From the GREAT STATE OF MAINE…
Mailbag
Dear Pastor Michael V. Wilson,
I understand that you and God are fed up with how the gays have been allowed to run amok lately, gaying up America in total gayness all the livelong day, and that you're proposing a constitutional amendment that will put a stop to this:
The United States of America is a Christian nation with Judeo-christian ethics, morals, principles and values. The practice of homosexuality in the United States of America and in all its territories and possessions, and in all its states, counties and cities shall be a felony punishable by ten years in prison at hard labor. This amendment shall take effect the first Sunday after ratification.
I have some questions:
1. Since your amendment would result in millions of new felons, far beyond what our current incarceration system can handle, how many new labor camps do you plan to build and who will pay for them?

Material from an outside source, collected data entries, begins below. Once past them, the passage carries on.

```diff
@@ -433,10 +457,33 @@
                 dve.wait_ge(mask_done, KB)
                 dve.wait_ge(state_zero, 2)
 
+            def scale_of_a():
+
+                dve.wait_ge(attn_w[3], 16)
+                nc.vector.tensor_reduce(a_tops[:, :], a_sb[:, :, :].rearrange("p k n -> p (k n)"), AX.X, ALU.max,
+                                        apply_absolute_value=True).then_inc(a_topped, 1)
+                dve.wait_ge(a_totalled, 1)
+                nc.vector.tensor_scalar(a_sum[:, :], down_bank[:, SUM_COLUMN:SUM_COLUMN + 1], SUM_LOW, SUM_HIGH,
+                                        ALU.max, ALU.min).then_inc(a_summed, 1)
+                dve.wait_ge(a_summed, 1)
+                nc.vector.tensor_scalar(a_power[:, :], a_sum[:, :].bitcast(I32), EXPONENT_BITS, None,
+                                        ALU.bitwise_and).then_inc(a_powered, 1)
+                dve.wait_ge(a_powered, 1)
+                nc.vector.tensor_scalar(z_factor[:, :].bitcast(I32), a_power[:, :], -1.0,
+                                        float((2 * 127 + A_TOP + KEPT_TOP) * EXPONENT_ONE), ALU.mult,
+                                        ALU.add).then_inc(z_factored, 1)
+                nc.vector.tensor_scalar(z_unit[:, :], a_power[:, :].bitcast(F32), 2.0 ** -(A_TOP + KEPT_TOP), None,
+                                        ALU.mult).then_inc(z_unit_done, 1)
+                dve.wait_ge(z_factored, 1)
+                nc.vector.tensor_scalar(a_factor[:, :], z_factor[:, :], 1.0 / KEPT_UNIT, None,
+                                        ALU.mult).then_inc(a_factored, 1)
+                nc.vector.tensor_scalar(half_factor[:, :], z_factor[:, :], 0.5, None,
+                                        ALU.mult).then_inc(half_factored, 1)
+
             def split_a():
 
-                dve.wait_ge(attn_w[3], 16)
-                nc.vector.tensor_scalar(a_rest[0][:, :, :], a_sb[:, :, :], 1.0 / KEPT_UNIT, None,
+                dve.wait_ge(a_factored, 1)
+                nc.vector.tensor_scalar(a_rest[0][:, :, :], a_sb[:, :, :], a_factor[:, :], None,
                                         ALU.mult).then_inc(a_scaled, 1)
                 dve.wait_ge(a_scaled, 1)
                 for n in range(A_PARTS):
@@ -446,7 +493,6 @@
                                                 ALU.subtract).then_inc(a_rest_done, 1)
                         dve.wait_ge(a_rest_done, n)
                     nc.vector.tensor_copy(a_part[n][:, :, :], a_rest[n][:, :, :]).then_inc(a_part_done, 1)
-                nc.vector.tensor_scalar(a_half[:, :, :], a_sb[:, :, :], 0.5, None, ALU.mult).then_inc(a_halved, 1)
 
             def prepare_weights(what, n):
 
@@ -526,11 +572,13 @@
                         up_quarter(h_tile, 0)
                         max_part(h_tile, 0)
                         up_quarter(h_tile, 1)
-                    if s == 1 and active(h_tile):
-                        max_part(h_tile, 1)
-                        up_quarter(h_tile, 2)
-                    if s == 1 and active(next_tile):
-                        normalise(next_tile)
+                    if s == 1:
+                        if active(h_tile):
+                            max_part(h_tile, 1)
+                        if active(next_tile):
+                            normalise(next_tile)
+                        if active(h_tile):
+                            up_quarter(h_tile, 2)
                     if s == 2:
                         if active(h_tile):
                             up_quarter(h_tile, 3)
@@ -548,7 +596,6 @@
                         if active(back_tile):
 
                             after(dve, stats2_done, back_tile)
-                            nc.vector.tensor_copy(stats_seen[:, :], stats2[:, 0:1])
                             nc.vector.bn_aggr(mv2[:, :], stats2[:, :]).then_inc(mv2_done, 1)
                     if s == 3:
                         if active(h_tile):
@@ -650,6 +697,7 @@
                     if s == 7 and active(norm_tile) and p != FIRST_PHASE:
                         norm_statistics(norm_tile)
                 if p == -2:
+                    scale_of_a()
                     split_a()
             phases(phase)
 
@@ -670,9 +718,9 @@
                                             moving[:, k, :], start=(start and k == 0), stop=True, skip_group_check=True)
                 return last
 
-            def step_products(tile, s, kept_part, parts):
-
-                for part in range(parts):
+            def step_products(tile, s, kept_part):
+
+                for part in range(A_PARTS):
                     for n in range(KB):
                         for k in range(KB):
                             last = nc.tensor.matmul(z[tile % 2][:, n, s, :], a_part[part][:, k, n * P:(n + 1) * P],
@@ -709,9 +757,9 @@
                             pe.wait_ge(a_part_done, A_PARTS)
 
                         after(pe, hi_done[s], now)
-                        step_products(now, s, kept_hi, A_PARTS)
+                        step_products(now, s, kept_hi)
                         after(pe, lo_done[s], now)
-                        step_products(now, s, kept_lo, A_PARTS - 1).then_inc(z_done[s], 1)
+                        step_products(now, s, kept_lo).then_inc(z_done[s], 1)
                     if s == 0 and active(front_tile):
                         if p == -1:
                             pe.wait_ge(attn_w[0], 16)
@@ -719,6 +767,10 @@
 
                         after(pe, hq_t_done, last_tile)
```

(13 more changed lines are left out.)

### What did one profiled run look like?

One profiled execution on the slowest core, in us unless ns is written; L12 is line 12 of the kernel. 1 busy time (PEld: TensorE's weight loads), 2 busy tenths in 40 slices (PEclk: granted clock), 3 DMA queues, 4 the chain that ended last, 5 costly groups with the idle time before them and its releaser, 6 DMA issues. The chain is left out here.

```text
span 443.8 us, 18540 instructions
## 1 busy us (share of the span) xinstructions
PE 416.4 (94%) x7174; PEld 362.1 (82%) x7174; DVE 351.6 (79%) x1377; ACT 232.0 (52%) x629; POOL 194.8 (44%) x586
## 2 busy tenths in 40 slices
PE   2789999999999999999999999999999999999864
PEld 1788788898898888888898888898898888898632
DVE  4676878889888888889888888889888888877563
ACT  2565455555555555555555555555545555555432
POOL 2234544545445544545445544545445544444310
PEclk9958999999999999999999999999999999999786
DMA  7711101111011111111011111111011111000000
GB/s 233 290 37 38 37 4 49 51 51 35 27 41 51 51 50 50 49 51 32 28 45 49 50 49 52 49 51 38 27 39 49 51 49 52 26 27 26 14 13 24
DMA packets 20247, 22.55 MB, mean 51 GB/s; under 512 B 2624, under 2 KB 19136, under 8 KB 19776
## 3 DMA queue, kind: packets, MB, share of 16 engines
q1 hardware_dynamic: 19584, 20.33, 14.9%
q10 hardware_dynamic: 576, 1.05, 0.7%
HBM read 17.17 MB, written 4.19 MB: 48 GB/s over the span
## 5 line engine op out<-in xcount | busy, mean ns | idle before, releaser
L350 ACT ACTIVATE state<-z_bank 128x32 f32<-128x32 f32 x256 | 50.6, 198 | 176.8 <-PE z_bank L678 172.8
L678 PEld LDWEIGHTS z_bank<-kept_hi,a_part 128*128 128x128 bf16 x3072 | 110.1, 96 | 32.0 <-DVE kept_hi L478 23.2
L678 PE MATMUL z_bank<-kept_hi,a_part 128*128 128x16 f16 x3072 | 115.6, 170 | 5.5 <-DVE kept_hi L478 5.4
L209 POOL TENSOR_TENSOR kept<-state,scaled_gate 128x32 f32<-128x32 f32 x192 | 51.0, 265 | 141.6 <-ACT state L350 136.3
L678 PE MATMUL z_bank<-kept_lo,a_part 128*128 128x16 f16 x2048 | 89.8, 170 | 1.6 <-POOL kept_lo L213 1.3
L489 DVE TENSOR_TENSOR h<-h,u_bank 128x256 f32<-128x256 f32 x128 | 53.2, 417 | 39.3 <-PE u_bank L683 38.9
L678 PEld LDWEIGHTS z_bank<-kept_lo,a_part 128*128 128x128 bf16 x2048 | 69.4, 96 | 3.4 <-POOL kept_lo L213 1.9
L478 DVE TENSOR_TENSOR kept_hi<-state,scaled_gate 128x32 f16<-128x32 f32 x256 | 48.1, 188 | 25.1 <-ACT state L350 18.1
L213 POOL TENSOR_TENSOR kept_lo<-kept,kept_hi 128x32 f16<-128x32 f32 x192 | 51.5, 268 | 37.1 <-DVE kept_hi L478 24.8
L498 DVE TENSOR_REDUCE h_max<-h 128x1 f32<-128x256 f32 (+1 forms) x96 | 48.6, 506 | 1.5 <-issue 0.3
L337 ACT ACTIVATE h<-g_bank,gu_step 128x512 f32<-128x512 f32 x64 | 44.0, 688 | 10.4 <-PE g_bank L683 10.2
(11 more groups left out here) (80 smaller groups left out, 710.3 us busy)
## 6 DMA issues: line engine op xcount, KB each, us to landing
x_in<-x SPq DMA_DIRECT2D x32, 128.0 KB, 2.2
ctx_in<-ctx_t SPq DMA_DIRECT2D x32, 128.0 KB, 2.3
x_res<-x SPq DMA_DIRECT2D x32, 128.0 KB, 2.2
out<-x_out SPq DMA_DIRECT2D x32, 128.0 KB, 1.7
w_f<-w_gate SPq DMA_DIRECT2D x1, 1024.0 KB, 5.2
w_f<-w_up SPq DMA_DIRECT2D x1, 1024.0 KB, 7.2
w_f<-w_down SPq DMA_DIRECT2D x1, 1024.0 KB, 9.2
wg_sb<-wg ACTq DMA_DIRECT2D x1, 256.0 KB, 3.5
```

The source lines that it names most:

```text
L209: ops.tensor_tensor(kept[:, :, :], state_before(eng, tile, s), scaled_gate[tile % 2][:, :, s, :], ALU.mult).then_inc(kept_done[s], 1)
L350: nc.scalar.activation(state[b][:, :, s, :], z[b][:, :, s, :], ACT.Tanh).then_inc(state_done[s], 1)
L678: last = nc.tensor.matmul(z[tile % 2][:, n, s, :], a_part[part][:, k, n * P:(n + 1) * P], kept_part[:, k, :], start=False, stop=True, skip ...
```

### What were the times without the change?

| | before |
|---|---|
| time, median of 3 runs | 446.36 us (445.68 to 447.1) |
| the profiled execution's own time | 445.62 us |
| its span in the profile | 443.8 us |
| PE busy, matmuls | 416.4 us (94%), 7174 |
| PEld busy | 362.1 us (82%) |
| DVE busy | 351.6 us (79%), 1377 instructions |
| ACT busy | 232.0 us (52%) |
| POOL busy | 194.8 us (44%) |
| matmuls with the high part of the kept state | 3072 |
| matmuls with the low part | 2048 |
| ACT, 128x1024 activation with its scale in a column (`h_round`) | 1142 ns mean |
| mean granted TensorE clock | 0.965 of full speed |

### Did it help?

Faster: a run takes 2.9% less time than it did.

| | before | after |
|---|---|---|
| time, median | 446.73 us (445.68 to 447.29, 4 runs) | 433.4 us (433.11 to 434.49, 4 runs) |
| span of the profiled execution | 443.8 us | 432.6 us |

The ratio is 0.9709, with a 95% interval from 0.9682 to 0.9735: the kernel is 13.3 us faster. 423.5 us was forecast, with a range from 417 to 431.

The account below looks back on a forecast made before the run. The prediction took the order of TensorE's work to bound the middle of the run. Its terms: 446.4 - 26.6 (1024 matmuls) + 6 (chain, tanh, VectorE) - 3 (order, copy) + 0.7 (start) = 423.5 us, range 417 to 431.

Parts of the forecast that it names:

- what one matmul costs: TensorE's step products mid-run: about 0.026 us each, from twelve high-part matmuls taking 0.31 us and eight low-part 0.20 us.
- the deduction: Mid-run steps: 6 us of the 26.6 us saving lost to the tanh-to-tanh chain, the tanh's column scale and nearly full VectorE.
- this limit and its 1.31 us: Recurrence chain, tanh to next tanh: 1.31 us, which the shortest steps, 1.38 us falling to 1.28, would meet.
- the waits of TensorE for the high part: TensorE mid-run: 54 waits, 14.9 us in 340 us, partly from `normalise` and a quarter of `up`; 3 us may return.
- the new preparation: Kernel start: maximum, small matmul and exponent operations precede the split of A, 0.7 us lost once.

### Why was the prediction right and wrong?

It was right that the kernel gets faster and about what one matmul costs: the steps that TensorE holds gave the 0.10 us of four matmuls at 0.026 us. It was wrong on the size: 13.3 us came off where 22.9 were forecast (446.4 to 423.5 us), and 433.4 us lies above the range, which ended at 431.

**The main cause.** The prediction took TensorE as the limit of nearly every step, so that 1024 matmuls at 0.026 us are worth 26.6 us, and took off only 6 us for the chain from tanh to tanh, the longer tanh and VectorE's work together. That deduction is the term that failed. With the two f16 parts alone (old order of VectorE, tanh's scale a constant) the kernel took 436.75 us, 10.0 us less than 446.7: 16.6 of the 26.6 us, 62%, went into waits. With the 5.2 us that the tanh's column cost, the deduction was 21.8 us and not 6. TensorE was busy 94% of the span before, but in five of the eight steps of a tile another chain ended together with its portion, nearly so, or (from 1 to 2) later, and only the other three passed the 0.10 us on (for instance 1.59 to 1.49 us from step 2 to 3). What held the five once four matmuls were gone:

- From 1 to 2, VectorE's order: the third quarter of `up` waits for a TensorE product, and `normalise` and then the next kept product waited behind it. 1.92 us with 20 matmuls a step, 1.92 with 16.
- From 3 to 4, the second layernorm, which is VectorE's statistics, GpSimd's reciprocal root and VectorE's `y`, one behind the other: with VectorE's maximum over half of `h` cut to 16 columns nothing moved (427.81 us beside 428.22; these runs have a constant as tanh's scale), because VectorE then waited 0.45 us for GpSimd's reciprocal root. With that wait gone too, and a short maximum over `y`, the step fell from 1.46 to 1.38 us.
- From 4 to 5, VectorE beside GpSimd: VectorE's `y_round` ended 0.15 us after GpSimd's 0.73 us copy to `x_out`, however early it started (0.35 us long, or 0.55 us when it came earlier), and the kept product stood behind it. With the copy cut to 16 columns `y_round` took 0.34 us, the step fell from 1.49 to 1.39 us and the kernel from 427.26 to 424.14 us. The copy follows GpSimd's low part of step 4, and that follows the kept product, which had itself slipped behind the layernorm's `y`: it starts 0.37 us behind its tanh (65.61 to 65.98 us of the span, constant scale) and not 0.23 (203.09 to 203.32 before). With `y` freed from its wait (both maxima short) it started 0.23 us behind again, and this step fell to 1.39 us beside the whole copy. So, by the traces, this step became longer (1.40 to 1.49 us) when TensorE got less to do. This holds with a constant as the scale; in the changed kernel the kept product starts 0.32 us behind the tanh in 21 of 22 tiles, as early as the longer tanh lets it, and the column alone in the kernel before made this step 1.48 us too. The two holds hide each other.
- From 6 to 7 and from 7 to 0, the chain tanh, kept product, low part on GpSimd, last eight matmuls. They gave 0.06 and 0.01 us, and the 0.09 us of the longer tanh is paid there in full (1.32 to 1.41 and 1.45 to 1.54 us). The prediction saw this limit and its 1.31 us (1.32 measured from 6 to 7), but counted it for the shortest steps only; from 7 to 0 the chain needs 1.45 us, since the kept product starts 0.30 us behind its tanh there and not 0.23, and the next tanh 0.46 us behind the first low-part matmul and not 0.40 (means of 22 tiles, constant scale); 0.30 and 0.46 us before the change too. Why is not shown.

2. Since the gays are coming out at an earlier and earlier age, where will you imprison the juvenile homosexuals, and how often will parents be able to visit their kids?
3. Since your amendment would go into effect almost immediately, how do you plan to round up and ship all these homosexuals to their designated labor camps?
4. What system will you have in place for rooting out homosexuals who are pretending to be heterosexual to avoid incarceration? (I hear they're very good at faking it. Many even make their living as paid actors. And priests.)
5. How will you deal with the resulting economic calamity of removing millions of able-bodied professionals from the workforce, or will you just leave that to the Ayn Randers to figure out?
6. Once a homosexual has served his or her ten-year sentence as a first-time offender, what would the penalty be for a second offense of unlawful gayness? How about the third...the fourth...the fifth? Would the death penalty kick in eventually?
7. Would you also imprison the parents of homosexuals, since they're the ones who pumped out Satan's spawn in the first place?
8. Does that log in your eye bother you? It looks painful.
If you could answer these questions completely and Judeo-Christianitisciously, Pastor Wilson, I would be happy to lobby my representative and senators on your behalf until I puke. Although, truth be told, the latter activity has already been taken care of.
Sincerely and Pearlygatedly Yours,
Bill in Portland Maine
and Michael, my tooootally platonic roommate of 21 years
Cheers and Jeers starts below the fold... [Swoosh!!] RIGHTNOW! [Gong!!]
Cheers and Jeers for Thursday, August 28, 2014
Note: Here's the schedule for next week. C&J will be off Monday and Tuesday so that we can sharpen our snow shovel blades, pre-salt the sidewalks, and practice cooking emergency pots of clam chowder in anticipation of winter. C&J returns Wednesday, assuming we've scraped together bail after getting caught wearing white after Labor Day.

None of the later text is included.